Inspiration

I've built "let users buy credits and spend them on AI calls" into a few products now, and every time the first version had the same quiet bug. You read the balance, check it, then charge. It passes review, it works in the demo, and then in production two requests land in the same millisecond, both read the same balance, both pass the check, and both go through. A user with 5 credits gets 20 answers and you eat the provider bill for the other 15.
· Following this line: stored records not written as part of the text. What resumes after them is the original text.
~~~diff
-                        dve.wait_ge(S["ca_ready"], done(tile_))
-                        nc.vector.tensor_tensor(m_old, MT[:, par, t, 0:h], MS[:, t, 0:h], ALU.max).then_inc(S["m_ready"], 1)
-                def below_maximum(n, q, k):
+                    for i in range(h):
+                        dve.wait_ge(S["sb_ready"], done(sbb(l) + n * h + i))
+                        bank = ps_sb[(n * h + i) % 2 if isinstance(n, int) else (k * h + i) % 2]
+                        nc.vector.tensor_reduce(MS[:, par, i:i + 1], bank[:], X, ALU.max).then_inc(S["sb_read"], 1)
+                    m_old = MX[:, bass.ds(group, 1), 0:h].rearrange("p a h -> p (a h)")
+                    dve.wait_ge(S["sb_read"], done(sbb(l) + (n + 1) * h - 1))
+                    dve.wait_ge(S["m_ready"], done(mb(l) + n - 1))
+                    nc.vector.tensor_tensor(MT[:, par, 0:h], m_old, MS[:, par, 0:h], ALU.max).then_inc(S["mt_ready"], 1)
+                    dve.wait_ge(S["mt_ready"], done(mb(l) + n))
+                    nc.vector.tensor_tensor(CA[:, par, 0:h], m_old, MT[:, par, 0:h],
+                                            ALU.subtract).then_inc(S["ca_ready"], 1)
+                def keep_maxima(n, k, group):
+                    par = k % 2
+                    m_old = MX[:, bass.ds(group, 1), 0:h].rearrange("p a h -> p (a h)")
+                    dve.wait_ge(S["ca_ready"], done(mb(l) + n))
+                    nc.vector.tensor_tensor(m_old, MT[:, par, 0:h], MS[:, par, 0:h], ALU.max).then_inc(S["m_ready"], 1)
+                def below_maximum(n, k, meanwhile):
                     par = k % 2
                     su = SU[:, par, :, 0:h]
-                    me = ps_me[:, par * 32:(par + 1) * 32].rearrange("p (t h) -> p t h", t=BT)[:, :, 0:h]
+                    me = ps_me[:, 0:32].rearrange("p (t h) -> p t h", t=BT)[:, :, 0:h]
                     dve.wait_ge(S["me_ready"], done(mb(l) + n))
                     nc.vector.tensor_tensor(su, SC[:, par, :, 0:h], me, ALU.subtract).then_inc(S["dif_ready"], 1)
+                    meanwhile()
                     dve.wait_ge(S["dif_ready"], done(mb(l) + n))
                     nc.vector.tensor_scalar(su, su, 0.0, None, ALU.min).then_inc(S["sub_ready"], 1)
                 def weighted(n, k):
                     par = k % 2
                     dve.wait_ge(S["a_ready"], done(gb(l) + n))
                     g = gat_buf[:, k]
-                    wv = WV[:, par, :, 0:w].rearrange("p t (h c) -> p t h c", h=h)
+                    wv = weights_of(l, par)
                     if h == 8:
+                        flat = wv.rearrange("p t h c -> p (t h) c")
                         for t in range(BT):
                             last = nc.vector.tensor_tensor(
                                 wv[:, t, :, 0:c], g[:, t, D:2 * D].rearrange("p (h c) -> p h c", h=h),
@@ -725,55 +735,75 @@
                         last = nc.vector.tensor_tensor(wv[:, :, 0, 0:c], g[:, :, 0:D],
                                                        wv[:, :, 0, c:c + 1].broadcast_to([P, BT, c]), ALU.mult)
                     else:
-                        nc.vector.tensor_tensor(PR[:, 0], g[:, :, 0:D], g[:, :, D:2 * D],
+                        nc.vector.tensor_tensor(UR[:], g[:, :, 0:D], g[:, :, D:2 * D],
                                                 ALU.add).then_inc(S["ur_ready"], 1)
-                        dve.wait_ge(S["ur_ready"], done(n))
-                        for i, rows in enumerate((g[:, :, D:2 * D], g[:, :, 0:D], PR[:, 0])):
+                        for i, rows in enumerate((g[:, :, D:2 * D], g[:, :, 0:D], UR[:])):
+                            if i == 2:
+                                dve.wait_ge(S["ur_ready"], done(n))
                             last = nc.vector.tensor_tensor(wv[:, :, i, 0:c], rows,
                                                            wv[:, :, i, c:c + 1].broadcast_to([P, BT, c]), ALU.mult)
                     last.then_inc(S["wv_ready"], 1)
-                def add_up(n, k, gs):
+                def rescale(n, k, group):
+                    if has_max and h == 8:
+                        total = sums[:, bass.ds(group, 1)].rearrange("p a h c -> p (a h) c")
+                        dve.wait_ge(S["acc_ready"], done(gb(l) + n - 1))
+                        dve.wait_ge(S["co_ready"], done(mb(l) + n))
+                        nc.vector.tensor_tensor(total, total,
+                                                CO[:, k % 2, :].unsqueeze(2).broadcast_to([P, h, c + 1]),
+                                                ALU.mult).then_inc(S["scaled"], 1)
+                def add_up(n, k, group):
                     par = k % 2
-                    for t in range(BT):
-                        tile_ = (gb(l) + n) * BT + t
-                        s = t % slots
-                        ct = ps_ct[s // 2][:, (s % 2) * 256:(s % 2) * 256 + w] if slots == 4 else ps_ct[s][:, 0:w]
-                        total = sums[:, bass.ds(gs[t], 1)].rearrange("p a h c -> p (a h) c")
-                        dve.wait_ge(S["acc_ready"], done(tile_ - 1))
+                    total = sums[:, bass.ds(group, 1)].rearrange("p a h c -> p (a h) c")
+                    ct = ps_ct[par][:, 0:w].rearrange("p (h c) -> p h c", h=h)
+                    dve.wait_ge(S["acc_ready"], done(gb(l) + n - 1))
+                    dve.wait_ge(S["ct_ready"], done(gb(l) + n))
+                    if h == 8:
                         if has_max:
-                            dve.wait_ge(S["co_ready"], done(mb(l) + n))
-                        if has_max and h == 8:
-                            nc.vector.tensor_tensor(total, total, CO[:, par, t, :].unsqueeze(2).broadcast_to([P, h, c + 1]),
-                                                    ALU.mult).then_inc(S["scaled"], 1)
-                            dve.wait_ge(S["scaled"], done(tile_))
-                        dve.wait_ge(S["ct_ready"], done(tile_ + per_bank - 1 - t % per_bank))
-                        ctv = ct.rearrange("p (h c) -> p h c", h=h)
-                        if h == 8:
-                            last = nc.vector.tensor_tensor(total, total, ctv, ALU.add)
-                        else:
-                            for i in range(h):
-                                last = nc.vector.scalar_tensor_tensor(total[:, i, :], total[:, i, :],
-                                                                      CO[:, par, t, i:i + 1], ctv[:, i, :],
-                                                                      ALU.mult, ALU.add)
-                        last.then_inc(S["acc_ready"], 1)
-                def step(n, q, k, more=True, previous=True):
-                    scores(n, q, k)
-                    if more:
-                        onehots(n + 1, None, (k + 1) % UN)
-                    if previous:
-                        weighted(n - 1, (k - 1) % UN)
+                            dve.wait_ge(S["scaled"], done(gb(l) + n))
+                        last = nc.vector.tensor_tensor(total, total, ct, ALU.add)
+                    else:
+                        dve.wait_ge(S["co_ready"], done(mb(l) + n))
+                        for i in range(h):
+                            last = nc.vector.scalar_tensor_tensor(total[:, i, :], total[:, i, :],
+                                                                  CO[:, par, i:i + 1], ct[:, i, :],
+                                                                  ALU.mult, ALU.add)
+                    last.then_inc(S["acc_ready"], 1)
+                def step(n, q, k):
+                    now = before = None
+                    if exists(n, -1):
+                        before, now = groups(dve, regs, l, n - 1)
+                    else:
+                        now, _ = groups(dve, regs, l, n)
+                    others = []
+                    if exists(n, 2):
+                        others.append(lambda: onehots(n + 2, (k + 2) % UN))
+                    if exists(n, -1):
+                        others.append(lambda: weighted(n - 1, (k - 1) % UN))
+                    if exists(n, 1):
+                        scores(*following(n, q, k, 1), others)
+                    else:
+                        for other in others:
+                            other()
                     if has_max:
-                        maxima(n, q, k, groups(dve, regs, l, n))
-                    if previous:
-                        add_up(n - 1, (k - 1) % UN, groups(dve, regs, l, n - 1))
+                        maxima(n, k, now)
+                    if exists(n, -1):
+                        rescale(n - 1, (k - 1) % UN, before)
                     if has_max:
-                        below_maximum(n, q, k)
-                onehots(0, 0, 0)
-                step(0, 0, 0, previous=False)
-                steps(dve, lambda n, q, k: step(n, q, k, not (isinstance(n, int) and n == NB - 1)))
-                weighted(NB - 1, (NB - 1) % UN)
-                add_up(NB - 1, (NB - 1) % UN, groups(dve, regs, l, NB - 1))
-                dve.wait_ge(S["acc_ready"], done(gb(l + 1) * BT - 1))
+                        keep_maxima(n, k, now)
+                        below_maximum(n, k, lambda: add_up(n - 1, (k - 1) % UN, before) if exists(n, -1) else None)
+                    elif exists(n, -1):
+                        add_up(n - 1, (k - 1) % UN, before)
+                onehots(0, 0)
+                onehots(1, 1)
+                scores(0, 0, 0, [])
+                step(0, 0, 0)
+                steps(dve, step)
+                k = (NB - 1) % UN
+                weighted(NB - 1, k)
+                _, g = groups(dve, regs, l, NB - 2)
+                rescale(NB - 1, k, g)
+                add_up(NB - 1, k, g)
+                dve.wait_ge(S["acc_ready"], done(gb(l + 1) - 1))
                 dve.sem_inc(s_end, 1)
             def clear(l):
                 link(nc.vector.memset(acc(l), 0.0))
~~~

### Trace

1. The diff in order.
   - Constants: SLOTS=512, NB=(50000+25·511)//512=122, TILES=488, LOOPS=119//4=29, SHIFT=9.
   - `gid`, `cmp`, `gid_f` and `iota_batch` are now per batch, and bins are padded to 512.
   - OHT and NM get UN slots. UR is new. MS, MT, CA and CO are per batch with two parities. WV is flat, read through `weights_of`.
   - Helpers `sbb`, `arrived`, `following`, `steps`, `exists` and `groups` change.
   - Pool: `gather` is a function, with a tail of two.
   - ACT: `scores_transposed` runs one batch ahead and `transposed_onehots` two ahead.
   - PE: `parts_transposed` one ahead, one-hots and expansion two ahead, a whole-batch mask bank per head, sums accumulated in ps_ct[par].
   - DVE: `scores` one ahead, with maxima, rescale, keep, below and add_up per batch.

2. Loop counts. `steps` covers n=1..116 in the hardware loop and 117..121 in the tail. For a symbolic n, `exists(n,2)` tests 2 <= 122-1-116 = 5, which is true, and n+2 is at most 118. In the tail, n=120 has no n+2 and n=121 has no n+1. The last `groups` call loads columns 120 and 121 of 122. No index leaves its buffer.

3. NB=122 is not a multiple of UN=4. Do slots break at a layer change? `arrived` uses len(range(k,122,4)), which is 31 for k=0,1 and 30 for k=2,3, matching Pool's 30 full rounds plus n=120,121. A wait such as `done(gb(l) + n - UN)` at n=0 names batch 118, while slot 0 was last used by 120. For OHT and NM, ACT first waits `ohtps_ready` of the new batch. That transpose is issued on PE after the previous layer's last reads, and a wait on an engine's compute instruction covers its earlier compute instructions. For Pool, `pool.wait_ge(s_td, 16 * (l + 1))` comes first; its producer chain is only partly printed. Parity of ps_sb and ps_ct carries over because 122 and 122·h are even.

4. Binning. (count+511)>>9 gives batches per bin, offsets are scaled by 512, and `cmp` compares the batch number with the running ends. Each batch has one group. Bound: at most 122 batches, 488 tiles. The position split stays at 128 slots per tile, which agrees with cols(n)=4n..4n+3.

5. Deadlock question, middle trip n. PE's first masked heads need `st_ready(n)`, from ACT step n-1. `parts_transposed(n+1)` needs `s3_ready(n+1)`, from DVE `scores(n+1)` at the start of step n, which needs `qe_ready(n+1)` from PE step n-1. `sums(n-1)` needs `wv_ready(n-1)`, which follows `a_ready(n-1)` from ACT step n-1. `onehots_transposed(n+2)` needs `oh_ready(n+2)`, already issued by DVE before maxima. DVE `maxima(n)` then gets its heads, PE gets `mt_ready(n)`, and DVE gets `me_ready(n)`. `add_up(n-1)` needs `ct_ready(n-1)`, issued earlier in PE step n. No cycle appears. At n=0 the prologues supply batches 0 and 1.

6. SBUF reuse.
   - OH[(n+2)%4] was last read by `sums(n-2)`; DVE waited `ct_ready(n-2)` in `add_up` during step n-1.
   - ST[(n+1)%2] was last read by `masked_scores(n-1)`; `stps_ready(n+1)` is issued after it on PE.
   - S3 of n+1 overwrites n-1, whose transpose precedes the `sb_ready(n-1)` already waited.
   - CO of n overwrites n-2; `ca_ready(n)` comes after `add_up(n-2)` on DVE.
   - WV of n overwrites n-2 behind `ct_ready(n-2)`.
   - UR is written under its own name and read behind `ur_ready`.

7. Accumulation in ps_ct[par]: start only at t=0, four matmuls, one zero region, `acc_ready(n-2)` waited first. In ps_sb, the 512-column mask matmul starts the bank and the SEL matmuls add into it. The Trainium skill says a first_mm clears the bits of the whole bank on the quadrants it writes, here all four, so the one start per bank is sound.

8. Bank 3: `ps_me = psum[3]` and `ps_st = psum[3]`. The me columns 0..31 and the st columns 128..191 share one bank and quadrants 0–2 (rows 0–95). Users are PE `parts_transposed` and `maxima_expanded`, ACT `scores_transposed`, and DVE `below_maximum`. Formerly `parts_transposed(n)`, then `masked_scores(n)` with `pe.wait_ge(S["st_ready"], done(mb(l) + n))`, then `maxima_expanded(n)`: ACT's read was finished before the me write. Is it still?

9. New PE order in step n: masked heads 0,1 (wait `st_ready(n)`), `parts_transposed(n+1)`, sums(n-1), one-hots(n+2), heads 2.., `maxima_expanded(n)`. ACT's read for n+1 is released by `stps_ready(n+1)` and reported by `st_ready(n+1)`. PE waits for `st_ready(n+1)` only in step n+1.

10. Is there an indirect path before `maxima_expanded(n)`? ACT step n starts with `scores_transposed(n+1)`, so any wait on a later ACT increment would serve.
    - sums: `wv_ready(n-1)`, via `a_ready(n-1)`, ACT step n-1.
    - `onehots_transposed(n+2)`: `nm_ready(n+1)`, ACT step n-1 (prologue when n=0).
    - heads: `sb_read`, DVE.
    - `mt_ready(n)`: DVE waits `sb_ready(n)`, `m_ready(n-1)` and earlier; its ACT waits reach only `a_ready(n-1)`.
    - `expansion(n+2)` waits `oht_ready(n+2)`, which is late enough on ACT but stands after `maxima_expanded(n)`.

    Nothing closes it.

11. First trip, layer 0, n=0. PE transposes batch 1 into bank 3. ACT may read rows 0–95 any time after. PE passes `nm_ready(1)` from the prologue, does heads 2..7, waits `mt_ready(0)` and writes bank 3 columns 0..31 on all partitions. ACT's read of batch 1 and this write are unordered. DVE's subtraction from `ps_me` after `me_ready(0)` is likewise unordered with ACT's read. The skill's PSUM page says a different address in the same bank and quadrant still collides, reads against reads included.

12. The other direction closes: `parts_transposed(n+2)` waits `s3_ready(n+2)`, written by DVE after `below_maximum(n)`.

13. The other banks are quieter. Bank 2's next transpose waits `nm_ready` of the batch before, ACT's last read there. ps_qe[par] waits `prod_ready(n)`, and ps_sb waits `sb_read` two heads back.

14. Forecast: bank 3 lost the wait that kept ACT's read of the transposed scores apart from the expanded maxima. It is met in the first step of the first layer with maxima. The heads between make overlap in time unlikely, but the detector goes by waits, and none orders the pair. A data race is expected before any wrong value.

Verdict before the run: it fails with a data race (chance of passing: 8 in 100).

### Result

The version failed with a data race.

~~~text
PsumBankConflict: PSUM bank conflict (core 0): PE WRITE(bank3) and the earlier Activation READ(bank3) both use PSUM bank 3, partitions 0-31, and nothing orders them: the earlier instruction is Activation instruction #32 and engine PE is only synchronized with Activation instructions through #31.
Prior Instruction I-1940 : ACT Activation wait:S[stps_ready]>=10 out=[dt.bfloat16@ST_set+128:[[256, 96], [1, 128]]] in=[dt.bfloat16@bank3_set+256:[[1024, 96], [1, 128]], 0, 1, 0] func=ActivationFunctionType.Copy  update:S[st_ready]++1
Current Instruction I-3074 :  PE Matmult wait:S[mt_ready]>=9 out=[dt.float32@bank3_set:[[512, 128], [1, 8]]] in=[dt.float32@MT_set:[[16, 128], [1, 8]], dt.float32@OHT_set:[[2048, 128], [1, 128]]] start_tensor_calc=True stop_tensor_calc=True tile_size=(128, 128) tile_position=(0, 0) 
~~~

Nobody notices until the invoice shows up. I got tired of rebuilding the same metering-and-wallets plumbing for every project, and more than that, tired of the fact that it was subtly wrong every time. So I built the thing I kept wishing existed: a gateway that makes overspend impossible instead of just unlikely, and moves everything else (pricing, routing, kill switches) into a dashboard so I never have to redeploy to change how a product is monetized.

What it does

Switchboard sits between your app and the model providers. You change two lines: point your OpenAI SDK at the gateway, swap the model name for a flag you control, and pass the user id you already have. After that:

  • Every request is metered, and each user's credit wallet and plan quota is enforced at request time.
  • A flag like "chat" maps to whatever model you want per tier. Free can ride a cheap model, pro gets the frontier one, and you can add as many tiers as you sell. Routing is changed from the dashboard, not in code.
  • You see gross margin on every model, can A/B test a new model on live traffic, and can disable a model or kill a leaked key instantly.
  • Users top up through Stripe or RevenueCat. The webhook credits their wallet and double-enters the ledger automatically.

It speaks the OpenAI API the whole way through, including the error shapes: 402 when credits run out, 429 for quota, 403 for a killed key, 409 for a duplicate request.

How I built it

The whole thing rests on one decision: enforcement is a database transaction, not middleware.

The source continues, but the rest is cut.